ThilinaRajapakse / simpletransformers

Transformers for Information Retrieval, Text Classification, NER, QA, Language Modelling, Language Generation, T5, Multi-Modal, and Conversational AI
https://simpletransformers.ai/
Apache License 2.0
4.08k stars 727 forks source link

What's the difference between metric "auroc" and sklearn.metrics.roc_auc_score? #1239

Closed hjzhang1018 closed 2 years ago

hjzhang1018 commented 3 years ago

I used ClassificationModel for my dataset training.
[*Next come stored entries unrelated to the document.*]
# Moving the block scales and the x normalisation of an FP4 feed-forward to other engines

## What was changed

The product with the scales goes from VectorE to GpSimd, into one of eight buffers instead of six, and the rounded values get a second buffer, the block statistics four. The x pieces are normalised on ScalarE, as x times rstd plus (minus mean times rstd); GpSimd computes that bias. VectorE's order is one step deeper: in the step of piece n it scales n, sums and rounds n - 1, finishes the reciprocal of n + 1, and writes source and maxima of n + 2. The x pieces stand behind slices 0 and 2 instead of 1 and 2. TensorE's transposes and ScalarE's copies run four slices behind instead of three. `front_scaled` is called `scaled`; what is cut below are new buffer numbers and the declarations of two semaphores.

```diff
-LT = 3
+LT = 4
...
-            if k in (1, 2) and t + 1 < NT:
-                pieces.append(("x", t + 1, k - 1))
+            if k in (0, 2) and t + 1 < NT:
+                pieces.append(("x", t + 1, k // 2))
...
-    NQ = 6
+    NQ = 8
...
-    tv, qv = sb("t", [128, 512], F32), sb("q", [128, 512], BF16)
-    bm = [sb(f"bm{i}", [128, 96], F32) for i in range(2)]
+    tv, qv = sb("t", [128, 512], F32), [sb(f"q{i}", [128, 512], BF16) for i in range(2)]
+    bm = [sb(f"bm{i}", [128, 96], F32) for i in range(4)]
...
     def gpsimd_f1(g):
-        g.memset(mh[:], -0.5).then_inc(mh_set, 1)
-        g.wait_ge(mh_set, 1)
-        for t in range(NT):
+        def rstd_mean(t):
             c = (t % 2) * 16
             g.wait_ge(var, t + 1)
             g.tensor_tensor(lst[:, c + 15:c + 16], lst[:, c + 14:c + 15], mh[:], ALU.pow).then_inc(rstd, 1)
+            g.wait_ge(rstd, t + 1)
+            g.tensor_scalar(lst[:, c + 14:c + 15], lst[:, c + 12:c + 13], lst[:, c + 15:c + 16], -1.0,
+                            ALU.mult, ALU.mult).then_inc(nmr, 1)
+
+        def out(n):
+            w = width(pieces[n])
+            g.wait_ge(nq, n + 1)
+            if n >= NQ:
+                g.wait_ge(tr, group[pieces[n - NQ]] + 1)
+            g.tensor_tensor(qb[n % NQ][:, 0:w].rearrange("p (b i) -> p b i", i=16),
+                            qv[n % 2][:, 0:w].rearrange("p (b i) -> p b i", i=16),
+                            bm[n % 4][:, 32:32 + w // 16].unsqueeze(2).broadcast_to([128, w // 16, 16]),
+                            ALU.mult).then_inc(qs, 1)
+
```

However when I called the model.eval_model() function on my test dataset, I got different scores of "auroc" and "roc_auc_score". Code is like below:

model = ClassificationModel()
model.eval_model(eval_df=test_df, output_dir=model_dir, 
                      roc_auc=sklearn.metrics.roc_auc_score, 
                      )

I got results like this:

({'auprc': 0.5154601291728336, 'auroc': 0.8368392799265343, 'eval_loss': 4.512793393797144, 'fn': 20, 'fp': 3379, 'roc_auc': 0.6193144987035437, 'tn': 1249, 'tp': 620})

So I wonder what’s the difference between "auroc" and "roc_auc". The former seems like to be a default metric but I didn’t find any introductions of it. Besides, I'm not very clear about "auprc" as well. Does it equal to "sklearn.metrics.precision_recall_curve"? Can anyone please explain this to me? I appreciate your help!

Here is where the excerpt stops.